**Task**
Please return every line of the records that contains the word "else".

─── Given information ───

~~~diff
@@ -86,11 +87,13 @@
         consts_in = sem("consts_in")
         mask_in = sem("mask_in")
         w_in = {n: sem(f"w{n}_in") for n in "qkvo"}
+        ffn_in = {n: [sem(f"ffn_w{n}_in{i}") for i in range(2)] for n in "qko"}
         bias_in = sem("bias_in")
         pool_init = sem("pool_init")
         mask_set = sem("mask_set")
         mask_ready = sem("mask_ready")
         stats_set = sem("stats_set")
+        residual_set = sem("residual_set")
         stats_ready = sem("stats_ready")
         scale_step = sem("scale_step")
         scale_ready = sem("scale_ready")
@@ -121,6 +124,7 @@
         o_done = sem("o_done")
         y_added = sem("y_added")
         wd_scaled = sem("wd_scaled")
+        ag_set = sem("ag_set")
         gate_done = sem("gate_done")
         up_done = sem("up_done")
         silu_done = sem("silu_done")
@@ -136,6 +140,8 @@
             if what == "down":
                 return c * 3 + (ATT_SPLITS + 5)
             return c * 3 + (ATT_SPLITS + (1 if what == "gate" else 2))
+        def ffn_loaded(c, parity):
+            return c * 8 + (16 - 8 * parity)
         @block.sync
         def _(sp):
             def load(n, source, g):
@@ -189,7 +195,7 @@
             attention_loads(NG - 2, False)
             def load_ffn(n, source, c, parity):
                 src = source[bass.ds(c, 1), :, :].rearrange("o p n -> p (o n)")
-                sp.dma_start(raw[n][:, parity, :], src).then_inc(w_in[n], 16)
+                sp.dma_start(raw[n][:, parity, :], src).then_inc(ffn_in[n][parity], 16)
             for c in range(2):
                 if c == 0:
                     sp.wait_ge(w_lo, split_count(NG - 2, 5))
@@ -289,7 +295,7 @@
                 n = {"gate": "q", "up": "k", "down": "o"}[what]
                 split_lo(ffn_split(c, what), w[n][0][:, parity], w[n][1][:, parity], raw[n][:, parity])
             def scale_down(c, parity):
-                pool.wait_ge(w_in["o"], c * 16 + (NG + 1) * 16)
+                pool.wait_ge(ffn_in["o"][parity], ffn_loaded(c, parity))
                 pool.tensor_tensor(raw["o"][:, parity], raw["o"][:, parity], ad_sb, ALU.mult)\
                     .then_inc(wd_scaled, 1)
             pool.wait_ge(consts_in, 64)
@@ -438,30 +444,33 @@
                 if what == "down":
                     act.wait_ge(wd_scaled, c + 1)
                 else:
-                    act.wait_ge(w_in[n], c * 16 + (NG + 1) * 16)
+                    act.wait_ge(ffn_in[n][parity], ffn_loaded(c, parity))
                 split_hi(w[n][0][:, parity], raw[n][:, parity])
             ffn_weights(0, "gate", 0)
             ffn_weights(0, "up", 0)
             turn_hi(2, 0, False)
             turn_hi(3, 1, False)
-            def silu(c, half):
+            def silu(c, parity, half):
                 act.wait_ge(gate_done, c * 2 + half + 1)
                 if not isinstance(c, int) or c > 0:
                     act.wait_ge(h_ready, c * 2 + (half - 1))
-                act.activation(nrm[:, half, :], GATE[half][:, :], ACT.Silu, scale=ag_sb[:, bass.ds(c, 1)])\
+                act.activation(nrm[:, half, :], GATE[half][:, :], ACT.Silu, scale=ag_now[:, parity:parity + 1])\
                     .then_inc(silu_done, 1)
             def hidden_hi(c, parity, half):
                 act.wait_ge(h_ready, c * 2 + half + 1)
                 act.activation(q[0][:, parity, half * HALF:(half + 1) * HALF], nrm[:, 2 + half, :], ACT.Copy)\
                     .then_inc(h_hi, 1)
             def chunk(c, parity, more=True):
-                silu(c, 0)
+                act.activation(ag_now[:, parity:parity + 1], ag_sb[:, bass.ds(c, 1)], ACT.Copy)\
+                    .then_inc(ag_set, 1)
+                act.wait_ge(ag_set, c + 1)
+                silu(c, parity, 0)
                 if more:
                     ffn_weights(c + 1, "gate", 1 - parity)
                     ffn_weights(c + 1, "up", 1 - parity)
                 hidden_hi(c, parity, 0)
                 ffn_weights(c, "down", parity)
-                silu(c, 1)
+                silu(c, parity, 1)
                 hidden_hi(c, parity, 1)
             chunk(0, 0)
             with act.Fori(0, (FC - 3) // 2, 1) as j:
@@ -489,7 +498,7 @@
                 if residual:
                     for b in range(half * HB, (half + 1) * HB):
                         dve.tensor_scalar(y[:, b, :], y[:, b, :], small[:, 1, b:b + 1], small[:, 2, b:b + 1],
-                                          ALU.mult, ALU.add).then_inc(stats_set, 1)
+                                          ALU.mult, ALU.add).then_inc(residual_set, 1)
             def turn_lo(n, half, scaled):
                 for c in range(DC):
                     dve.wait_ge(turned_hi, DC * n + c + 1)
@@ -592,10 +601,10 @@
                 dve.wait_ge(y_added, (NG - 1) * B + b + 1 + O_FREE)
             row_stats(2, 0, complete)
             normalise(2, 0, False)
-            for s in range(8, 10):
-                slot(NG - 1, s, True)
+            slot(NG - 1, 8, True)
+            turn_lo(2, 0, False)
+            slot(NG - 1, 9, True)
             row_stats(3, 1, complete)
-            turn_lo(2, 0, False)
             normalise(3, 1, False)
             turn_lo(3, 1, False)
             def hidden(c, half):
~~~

───
─── Given information ───

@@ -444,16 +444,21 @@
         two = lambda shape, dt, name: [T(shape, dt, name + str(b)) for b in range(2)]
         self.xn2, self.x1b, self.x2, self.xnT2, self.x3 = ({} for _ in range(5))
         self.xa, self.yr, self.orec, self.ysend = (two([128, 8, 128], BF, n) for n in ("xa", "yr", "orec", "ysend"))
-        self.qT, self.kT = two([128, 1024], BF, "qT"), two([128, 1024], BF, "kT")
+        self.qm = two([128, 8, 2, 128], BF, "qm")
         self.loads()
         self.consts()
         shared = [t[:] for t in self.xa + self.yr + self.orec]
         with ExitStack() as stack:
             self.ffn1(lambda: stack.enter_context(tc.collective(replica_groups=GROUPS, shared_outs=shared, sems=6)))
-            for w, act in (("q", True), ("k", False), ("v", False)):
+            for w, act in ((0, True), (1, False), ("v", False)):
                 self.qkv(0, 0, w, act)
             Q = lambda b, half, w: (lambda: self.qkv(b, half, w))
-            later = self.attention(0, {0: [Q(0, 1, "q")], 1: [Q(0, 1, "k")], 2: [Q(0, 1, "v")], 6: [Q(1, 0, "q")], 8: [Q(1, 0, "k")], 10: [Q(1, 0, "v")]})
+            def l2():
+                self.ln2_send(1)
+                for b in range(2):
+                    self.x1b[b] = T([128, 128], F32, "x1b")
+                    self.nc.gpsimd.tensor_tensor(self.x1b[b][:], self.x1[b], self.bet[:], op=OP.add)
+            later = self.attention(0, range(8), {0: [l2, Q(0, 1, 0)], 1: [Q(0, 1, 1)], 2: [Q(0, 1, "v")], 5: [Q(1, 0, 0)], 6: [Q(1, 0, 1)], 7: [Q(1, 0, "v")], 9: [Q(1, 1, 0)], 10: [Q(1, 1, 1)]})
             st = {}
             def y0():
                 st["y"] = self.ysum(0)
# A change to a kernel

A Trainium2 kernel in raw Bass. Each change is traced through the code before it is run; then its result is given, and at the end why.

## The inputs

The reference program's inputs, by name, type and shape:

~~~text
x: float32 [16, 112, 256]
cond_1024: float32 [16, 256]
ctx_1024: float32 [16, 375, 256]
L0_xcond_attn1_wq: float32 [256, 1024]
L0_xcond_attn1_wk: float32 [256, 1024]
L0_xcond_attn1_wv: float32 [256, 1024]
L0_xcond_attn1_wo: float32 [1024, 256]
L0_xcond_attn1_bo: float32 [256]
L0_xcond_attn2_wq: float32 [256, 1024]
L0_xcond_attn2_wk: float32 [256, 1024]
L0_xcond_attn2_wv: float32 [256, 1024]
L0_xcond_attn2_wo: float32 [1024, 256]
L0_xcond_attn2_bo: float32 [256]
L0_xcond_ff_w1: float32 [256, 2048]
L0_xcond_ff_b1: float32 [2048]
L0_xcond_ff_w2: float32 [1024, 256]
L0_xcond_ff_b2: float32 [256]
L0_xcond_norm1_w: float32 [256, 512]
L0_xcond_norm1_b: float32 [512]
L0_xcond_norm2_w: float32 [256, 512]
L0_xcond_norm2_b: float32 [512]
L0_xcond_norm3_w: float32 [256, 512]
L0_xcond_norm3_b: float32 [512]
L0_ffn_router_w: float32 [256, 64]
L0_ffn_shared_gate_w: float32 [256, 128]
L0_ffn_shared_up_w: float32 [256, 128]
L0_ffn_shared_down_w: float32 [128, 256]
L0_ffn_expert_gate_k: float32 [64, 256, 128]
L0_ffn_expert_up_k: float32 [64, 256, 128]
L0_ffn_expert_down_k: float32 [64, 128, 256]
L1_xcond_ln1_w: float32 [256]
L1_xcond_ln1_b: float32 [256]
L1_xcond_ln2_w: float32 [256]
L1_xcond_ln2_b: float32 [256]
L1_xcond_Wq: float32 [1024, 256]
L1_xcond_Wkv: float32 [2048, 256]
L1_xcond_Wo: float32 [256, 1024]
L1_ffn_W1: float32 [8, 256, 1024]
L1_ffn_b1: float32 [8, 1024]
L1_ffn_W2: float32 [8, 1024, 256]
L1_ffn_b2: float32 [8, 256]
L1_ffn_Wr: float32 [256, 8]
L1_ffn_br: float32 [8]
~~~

───

**Completed task**
             return c * 3 + (ATT_SPLITS + (1 if what == "gate" else 2))
                 else:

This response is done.